The current GOP tactic for refuting the Kavanaugh charges is to say that "every man in America is a target." This is - in poker terms - a "tell." Lindsey Graham used this logic when he said that any future Democratic nominee will face these allegations. The first assumption the GOP makes is that these allegations are false, but they know they can't say that in this day and age, so they move on to "every man is potentially guilty of sexual assault."
On the one hand, this is simply a way rally their base - which is predominantly older, white men. These man did not grow up with the same sexual mores that today's kids (hopefully) do. This generation is having sex later, drinking and doing drugs less and having fewer unwanted pregnancies. Potentially, that means fewer incidents like the one alleged to happen between Blassy Ford and Kavanaugh.
But this is about power. Rape, for that matter, is about power. The ability of white men - especially from bastions of privilege like Georgetown Prep and Yale - to escape consequences for their actions is ending. You're damned right that will be scary for them.

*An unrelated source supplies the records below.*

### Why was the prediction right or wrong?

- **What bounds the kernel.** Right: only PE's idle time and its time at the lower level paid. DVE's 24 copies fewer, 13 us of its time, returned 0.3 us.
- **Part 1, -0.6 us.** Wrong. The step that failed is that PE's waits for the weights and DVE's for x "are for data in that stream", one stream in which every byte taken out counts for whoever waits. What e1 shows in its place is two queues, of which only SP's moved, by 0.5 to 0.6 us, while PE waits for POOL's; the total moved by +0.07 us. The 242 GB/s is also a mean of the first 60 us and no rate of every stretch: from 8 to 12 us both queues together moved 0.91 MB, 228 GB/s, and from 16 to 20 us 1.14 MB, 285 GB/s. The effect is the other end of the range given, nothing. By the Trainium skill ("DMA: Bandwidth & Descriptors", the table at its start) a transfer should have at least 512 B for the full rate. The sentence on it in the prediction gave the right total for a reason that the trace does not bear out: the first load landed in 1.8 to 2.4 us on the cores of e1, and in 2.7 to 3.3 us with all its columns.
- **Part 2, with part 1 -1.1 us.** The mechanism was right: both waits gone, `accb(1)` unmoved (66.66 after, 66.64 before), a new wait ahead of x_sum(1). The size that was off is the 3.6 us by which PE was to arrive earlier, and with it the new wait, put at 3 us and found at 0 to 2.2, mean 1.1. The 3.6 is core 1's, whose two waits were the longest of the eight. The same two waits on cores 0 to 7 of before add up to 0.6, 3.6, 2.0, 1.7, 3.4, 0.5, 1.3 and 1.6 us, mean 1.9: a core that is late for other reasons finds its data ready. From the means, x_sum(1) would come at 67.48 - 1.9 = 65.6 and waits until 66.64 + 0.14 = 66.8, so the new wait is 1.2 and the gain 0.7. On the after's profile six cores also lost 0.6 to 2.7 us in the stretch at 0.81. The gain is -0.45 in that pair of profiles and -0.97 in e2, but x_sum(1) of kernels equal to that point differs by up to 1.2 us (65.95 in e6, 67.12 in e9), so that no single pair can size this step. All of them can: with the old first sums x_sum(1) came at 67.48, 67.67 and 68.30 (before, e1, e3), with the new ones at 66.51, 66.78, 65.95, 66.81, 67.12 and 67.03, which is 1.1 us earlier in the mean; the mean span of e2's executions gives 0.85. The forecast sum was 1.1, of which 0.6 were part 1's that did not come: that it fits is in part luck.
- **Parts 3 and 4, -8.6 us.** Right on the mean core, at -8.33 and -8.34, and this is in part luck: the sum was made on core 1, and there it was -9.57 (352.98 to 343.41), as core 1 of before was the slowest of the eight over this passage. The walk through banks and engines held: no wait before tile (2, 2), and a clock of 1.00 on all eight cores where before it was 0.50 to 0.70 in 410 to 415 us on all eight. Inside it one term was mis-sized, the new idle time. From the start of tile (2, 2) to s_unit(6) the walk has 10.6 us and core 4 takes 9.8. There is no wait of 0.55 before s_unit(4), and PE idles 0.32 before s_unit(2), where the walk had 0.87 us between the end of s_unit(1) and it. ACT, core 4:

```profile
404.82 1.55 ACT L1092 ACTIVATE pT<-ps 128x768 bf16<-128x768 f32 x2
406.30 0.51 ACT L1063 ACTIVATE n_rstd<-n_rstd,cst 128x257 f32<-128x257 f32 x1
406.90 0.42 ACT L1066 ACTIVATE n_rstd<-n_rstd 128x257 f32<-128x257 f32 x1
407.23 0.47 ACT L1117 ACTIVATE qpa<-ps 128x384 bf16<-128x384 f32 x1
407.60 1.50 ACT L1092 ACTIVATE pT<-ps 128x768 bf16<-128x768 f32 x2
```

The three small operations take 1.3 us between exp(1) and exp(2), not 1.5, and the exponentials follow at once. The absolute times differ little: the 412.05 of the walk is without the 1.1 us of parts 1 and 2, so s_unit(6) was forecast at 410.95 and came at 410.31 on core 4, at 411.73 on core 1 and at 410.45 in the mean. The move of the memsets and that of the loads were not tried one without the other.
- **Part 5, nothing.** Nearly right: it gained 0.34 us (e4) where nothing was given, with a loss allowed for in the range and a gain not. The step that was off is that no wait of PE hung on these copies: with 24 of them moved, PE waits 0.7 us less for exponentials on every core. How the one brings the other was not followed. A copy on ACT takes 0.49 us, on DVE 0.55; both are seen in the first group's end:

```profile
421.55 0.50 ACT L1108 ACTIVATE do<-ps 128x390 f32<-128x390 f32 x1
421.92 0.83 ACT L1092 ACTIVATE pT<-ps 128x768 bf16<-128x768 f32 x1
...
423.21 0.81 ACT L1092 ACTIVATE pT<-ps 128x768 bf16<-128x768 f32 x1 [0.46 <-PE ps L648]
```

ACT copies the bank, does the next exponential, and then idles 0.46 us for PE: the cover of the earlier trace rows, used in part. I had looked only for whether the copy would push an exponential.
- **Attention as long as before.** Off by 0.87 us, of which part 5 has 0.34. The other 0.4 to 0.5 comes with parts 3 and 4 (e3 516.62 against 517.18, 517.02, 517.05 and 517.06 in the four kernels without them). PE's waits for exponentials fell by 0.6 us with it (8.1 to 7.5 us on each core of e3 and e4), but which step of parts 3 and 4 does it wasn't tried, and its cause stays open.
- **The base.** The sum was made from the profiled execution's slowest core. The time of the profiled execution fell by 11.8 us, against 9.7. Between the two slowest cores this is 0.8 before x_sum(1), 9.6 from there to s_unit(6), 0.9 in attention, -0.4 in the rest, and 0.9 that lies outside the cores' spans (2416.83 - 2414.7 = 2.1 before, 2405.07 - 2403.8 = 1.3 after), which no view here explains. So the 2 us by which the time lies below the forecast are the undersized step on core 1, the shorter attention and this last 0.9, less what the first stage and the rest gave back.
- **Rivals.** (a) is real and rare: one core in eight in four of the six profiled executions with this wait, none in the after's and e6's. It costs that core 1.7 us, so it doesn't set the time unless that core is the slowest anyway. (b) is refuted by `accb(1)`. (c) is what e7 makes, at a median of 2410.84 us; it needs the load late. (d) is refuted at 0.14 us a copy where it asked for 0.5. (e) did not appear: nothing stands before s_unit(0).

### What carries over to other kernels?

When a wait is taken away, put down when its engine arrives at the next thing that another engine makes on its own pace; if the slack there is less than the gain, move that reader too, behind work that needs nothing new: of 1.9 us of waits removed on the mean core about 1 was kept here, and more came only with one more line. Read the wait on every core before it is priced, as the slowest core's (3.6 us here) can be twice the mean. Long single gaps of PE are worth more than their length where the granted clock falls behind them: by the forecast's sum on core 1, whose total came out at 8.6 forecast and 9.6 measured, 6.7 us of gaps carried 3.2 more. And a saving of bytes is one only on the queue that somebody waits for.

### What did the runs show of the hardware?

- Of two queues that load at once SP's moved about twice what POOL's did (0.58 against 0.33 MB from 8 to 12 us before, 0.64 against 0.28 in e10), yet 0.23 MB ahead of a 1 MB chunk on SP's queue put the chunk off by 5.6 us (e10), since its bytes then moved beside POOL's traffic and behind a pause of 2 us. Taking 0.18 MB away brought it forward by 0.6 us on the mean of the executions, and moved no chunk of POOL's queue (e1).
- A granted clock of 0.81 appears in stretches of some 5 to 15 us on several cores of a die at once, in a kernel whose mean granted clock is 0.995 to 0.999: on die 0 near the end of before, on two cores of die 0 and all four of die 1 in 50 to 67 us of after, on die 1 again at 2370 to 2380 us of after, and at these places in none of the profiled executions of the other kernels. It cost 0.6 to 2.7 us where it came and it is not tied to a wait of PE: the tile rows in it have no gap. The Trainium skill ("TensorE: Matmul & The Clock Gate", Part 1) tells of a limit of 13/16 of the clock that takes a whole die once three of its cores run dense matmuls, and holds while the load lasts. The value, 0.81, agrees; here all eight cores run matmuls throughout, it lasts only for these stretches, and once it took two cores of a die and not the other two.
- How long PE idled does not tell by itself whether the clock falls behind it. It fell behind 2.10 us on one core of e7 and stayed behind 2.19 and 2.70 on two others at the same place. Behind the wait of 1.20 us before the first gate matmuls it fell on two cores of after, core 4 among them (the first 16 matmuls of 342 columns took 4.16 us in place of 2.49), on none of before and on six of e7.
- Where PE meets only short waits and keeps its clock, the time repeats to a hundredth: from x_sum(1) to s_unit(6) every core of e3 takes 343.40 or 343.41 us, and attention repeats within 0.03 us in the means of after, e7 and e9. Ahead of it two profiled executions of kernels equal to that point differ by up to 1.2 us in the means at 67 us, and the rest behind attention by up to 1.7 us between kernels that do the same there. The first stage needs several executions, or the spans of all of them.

My own feelings looking back at my time in the '80s (I'm a few years younger than Kavanaugh) makes me wonder. I am 100% certain I never pushed through a "No." I never did what Blassey Ford accuses Kavanaugh of doing. But I'm a large man. Did I make a woman uncomfortable? Just by being a large man? Perhaps. But if I want to be a better version of myself, I need to wrestle with that. If a woman accused me of making her uncomfortable at a party 30 years ago, I would want to apologize and make any gestures of restitution that she might require.
That's not what Kavanaugh even tried to do. It's not what Trump would do. Or Weinstein or Cosby or any of them.
That's the tell. This is about power, and keeping that power in the hands of white men.